Security Systems Engineer

• Used previous experience in company to focus on securing information and systems. Trained and mentored employees in many job descriptions regarding security and system basics, best practices, etc. Documented exiting and in-development policies, procedures, and systems. Deployed distributed intrusion detection sensor network to government agencies. Security lead on new product design team. Business continuity consulting for all government contracts. Developed into lead security person at company. Used knowledge of bind, apache, SSH, and security to retrofit existing systems and engineer new, improved security systems. Firewall creation and maintenance using Cisco ACL and Linux iptables. Basic Cisco 2900/5500 switch configuration and maintenance. Participated on Y2k rollover team, and on-call internal CERT team. Trained end-users on system architecture and use. Expanded documentation. Installed desktop software for corporate MAC users. Installed, configured, and implemented network applications for corporate PC users. Installed, configured, and implemented Novell 3.x servers. Installed, configured, and implemented Macintosh servers. Troubleshoot 3270 connectivity on MAC and PC platforms.
• Troubleshoot printing problems on MAC and PC platforms. Provided global support of the ATM wide area network. Duties include awareness of cost containment; client satisfaction, implementation timing, and coordination with various groups in the realm of network performance. Supported 250 engineers working in a heterogeneous environment including primarily Sun Solaris, HP/UX and AIX platforms. Implemented NIS/DNS strategy to stabilize system management of 200+ Sun Workstations with the E450, E4500, and E10k Sun Servers. Migrated 3.5 TB of scattered data to centralized NAS (NetApp/Clarion) storage. Eliminated NFS cross mounting across WAN infrastructure. Implemented Solstice to manage and enhance system integrity and simplify system management. Established best practice solutions for daily operations and future expansion. Designed and executed the transition plans for complete systems migration and upgrades.

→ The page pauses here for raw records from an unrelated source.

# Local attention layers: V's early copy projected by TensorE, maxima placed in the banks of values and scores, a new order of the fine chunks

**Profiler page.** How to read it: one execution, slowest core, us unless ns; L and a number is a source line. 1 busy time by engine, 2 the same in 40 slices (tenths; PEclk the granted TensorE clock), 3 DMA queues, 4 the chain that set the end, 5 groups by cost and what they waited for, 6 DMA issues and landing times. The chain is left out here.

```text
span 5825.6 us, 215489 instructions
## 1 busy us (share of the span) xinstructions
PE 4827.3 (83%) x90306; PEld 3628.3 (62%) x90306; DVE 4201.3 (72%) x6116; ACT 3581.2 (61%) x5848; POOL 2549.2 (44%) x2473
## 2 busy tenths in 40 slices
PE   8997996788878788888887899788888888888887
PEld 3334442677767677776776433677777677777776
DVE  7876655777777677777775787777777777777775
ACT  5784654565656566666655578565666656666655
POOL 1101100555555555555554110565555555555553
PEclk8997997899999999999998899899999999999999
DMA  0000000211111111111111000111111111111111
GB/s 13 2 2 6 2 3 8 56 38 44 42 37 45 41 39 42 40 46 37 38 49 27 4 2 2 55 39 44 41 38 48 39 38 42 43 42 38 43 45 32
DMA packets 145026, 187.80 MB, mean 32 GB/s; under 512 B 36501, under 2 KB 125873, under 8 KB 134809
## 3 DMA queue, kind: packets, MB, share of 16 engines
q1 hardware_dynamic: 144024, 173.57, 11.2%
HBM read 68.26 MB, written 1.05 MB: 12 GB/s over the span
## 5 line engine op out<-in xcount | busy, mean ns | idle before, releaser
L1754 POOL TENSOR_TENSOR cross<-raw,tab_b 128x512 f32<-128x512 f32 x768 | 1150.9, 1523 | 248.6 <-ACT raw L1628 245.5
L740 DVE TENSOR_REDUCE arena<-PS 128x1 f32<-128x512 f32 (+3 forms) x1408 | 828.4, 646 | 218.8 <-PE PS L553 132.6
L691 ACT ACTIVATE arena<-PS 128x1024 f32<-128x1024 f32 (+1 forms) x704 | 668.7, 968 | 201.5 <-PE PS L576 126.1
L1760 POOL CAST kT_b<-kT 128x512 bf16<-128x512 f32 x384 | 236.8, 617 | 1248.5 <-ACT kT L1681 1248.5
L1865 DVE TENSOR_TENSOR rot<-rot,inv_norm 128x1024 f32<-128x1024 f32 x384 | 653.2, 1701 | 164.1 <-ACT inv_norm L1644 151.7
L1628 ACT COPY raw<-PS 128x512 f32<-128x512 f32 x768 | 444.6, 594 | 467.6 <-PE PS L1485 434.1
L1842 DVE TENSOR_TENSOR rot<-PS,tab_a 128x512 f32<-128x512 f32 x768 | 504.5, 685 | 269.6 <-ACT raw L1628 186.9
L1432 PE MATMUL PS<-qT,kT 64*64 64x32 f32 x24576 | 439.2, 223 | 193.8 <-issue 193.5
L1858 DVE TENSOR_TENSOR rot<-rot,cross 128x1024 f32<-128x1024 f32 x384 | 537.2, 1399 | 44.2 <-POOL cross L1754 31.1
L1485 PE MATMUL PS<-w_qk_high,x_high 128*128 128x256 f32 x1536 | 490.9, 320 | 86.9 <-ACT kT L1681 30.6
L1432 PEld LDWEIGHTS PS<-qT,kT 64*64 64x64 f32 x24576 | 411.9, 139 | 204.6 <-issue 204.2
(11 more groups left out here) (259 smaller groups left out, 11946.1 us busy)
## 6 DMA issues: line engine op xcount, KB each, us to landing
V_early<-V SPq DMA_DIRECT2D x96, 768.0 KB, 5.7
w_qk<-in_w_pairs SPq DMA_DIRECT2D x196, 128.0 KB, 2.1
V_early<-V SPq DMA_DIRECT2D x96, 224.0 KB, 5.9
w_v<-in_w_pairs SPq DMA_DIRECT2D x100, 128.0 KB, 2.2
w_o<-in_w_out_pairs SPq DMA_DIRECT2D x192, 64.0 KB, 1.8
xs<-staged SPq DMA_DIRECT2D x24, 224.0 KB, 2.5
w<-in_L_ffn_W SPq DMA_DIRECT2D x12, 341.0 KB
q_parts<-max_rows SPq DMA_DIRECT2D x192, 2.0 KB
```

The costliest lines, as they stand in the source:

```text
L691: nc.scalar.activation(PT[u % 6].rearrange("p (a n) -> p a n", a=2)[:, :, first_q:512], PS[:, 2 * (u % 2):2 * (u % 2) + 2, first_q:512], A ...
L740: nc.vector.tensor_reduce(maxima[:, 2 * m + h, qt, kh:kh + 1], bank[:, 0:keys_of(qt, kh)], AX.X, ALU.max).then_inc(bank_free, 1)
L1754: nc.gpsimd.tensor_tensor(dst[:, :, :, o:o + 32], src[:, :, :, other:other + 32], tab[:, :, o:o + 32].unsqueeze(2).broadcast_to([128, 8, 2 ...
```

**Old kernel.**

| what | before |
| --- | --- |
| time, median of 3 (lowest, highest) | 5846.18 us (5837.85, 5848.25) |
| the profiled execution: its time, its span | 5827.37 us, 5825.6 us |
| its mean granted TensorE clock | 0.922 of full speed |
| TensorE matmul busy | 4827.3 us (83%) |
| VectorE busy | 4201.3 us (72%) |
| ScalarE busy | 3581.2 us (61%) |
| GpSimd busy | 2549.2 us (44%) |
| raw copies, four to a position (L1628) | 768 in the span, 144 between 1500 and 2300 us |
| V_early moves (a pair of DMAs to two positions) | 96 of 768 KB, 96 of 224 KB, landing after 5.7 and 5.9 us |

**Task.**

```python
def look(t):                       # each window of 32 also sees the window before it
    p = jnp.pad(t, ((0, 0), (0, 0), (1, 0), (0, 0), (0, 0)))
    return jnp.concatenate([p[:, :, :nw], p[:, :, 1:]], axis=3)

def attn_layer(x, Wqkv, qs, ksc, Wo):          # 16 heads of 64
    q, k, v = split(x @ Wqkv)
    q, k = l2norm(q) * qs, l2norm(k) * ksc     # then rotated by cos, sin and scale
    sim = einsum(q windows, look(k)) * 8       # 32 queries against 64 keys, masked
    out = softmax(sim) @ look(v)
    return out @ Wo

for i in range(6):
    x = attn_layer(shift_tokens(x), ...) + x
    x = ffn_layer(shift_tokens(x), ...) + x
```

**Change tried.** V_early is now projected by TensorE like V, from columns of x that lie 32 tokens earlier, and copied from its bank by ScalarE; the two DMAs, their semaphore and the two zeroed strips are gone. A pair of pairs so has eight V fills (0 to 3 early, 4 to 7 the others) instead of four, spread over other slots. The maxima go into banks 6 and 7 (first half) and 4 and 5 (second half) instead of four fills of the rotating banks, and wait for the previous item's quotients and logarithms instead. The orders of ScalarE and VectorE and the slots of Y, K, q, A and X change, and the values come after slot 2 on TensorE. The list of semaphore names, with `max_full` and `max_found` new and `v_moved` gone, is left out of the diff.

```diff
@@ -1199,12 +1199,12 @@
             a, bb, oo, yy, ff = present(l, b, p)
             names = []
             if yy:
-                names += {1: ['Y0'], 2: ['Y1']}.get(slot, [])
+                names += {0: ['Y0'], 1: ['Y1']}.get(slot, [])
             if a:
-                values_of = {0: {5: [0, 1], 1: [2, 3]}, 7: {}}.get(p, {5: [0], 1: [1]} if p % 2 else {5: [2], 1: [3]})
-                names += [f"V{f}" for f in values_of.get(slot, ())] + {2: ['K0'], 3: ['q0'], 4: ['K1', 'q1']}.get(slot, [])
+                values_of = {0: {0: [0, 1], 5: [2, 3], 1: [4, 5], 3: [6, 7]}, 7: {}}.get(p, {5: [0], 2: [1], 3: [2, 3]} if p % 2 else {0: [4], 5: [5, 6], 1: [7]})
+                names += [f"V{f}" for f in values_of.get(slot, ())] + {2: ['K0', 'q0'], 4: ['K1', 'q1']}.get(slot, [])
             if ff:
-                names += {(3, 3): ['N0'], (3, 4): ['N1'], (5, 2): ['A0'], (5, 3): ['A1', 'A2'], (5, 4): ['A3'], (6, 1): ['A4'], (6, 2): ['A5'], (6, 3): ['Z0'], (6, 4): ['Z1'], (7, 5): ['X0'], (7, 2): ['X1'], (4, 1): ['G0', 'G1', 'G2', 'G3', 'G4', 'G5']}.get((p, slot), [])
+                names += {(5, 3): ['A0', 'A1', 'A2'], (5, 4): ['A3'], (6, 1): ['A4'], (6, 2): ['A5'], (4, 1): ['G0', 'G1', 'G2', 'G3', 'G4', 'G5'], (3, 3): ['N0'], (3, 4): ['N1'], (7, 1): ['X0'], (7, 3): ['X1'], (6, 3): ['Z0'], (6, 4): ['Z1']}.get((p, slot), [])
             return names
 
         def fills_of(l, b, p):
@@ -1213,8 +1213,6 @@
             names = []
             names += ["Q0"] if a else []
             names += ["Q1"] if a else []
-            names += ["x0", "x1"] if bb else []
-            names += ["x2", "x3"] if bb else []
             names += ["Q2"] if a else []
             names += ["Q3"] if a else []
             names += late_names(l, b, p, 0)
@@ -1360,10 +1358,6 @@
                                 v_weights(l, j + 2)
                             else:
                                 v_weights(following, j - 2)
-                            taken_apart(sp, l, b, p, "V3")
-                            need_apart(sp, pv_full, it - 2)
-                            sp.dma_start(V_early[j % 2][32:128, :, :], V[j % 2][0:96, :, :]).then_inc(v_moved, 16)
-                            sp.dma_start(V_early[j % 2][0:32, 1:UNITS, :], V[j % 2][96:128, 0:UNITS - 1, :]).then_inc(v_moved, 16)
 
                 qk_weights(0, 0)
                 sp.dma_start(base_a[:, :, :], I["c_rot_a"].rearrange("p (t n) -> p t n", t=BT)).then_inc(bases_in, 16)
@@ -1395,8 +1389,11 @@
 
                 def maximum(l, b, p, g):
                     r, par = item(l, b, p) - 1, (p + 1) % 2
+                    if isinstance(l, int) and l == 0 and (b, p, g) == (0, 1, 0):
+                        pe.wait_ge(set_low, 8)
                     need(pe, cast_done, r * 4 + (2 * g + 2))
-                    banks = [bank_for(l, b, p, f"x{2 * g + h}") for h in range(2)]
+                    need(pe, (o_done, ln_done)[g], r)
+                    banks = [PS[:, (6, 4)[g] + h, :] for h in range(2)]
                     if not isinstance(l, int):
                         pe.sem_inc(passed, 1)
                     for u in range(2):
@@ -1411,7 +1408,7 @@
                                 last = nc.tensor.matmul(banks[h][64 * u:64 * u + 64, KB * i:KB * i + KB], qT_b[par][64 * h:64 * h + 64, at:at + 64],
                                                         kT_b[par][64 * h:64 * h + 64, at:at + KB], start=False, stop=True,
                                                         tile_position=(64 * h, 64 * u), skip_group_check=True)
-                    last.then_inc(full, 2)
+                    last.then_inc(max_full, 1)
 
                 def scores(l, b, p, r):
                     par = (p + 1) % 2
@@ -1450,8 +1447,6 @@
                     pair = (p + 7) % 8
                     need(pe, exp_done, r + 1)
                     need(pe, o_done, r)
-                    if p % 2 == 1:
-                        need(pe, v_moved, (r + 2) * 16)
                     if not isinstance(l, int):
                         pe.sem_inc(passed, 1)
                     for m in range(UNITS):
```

• Rolled out several Sun Enterprise systems, SGI Origin 2000's, and multi-node IBM SP RS-6000's for a multi-national geological survey company supporting Fortune 100 oil conglomerates with data stores in the 100+ TB range. Installed Sun E450 with Solaris 8 to replace legacy SGI platform and migrated data and applications from Irix to Solaris. Performed security analysis (scan and penetration testing) for a government client with greater than 250 individual agencies and more that 300,000 potential targets.